Şu anda Türkiye, Gazze'ye en üst düzeyde yardımı devam ettiren, yardım yapan bir ülke. Milletimiz bu konuda gerçekten çok çok hassas. 17'nci iyilik gemimiz biliyorsunuz El-Ariş'e ulaştı. Ancak yardım koridorları kasıtlı olarak tıkanmakta, insani yardımların bölgeye ulaşması maalesef engellenmekte. Günlük 600 TIR insani yardım girişine izin verilecekti, fakat bu söz bile, ki onlar verdi bu sözü, yerine getirilmiyor. Biz, milletimizin emanetlerini Filistinli kardeşlerimize ulaştırmak için, yoğun çaba gösteriyoruz. Dostlarımız ve kardeşlerimizle de temaslarımızda bu konuya yönelik planlamaları konuşuyoruz ve geliştiriyoruz. Gazze'nin acil ihtiyacı olan malzemelerin bölgeye sevki bizim için çok çok önemli. Bu mesele sadece bir yardım konusu değil, aynı zamanda bir insanlık meselesidir. Bunu yakın takipte sürdürüyoruz. Özellikle de gıda, ilaç, barınma malzemeleri, sağlık ekipmanları, giyim eşyaları, hijyen için kullanılan ürünler bugüne kadar sevk edildi ve bu gayretimiz devam ediyor. Bundan sonraki süreçte de bunların sevkini yapacağız.

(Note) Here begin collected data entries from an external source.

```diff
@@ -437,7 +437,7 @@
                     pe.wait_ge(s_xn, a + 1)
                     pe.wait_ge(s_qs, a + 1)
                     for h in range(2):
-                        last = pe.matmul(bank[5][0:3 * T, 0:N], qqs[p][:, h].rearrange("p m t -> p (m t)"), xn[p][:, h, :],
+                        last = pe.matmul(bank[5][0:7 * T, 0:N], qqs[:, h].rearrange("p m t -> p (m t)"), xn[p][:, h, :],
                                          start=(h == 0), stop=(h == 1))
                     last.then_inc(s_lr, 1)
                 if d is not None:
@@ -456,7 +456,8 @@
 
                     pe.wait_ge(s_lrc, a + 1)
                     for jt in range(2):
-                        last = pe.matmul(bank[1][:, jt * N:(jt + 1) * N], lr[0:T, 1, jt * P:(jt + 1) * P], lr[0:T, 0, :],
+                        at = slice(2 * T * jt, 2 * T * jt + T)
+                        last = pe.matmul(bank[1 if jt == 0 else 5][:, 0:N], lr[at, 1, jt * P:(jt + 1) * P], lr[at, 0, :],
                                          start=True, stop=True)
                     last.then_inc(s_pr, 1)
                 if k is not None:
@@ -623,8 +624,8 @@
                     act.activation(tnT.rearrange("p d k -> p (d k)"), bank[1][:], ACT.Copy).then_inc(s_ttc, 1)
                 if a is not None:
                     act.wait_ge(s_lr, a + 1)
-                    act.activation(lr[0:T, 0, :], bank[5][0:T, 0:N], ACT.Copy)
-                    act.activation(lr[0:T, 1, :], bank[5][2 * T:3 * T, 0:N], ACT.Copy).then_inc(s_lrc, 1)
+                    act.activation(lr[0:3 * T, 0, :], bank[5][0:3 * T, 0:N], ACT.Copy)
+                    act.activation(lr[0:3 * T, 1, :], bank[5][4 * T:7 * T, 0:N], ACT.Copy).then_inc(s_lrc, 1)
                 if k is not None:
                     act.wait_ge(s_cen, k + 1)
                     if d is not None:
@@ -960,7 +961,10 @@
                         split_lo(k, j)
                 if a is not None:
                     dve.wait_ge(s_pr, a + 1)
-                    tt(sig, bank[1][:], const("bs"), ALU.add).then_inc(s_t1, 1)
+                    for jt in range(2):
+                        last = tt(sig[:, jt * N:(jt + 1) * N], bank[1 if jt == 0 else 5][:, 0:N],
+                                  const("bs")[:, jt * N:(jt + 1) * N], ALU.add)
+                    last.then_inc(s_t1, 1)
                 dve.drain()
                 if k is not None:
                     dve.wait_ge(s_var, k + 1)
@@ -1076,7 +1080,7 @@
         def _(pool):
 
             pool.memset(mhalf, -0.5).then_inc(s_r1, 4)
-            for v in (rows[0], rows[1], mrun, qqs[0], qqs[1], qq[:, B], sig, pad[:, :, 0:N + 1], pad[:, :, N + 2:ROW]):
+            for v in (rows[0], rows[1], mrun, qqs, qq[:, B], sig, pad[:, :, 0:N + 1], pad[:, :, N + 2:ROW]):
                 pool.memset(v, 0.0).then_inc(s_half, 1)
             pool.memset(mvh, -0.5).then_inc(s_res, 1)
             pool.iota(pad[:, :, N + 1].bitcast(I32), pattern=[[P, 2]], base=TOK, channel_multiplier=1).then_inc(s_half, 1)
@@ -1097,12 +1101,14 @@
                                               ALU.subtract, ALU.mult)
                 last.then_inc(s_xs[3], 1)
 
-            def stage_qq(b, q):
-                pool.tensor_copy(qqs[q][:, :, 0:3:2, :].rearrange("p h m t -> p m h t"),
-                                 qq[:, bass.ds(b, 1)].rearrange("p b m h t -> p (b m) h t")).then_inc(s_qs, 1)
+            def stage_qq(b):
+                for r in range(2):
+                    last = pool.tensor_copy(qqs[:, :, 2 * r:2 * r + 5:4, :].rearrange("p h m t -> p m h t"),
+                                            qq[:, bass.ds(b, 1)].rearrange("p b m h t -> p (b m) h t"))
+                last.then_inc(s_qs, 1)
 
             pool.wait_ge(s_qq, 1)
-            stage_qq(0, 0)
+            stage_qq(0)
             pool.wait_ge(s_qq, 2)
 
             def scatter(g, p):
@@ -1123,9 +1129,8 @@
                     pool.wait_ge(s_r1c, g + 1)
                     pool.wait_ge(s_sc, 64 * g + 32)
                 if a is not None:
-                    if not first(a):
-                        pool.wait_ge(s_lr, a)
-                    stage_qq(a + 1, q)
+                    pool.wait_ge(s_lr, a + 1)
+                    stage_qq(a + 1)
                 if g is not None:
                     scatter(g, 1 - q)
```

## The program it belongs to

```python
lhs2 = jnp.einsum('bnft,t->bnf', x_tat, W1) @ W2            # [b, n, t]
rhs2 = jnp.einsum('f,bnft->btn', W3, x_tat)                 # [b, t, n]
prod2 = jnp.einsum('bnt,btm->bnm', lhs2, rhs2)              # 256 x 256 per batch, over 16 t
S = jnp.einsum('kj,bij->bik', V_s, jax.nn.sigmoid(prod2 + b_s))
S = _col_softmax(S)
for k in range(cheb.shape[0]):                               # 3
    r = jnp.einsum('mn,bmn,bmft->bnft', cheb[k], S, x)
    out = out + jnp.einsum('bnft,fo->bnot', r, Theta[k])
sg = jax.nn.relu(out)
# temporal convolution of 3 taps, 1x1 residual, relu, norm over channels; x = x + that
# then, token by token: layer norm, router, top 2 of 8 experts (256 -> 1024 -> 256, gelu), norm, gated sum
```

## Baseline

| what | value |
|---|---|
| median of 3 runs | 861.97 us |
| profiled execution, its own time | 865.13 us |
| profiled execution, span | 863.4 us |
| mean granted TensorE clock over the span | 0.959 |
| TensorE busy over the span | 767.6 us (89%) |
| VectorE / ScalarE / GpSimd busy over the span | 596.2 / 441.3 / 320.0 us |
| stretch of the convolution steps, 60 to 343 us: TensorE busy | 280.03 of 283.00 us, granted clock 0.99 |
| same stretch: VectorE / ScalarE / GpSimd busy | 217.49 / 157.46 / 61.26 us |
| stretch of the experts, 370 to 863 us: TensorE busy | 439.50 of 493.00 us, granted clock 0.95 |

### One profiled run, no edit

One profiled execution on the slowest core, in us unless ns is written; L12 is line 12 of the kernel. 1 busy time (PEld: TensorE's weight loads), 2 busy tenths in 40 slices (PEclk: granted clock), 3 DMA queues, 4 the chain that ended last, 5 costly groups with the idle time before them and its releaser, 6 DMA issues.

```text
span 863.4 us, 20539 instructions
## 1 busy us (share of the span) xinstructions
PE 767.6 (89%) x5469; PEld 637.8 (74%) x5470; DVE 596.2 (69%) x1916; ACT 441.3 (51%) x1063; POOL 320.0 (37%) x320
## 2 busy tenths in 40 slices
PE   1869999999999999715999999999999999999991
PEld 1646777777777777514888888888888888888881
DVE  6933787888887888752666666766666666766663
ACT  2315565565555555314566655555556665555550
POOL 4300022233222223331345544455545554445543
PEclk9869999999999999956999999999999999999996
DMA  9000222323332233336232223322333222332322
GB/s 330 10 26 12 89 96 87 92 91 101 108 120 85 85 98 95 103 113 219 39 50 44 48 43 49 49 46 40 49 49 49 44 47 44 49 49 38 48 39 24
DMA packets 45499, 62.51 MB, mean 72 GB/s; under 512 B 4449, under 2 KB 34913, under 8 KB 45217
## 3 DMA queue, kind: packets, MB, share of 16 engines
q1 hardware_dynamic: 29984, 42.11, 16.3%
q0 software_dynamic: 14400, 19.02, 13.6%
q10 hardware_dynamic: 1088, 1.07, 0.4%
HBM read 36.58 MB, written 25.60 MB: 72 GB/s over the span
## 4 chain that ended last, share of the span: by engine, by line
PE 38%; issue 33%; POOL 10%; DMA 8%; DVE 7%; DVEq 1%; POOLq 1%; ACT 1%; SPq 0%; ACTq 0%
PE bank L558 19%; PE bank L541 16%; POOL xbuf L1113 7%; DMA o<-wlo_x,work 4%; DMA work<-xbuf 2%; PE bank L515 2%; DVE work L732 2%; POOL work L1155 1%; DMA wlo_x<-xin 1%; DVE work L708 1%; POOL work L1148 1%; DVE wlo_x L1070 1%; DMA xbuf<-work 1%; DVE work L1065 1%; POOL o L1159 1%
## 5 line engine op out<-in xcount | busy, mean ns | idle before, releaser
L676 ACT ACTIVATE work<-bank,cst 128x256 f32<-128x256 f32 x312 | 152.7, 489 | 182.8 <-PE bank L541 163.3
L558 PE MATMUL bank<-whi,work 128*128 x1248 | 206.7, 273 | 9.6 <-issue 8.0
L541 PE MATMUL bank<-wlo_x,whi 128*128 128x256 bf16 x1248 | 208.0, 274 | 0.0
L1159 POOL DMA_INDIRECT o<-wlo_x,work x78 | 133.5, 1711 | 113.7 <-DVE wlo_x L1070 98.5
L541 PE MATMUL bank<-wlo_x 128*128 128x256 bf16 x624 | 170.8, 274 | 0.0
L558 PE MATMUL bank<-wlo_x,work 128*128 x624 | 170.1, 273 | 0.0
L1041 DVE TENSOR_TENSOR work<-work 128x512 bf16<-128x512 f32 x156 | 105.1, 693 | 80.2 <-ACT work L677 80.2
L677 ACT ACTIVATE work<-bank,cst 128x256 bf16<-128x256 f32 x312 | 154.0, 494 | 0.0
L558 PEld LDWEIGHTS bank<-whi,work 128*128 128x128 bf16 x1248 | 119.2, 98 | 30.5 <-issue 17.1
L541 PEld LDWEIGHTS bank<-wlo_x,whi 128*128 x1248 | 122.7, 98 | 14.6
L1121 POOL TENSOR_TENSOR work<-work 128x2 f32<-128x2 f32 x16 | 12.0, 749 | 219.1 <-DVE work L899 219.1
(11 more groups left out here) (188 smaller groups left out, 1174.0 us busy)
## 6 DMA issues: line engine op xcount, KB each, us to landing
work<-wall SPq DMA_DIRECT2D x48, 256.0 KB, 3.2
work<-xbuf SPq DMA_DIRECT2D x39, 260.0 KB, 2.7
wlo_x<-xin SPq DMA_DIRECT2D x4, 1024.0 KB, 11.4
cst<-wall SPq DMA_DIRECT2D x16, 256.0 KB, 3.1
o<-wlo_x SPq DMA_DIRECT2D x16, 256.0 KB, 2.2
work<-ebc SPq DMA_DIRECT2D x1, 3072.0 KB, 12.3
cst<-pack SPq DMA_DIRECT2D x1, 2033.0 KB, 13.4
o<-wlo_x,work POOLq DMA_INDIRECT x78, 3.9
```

SORU - Şu anda an itibarıyla Suriye'de geri dönüşler ne aşamada efendim? Bir de Türkiye'de tabii bu arada kalifiye eleman olan Suriyeliler var. Bu nitelikli eleman olan sığınmacıların kalması için mesela sanayide veya farklı sektörlerde çalışmalar var mı? Ben salı günü deprem bölgesinde, Hatay'daydım. Yapılar çok güzel tamamlanmış, bitecek. Bakanımız Murat Kurum '220 bin konteyner elimizde olacak' dedi. Bu 220 bin konteyner boşa çıkacağı için Türkiye bunları Suriye veya Gazze'ye gönderir mi? Böyle bir çalışmanız var mı?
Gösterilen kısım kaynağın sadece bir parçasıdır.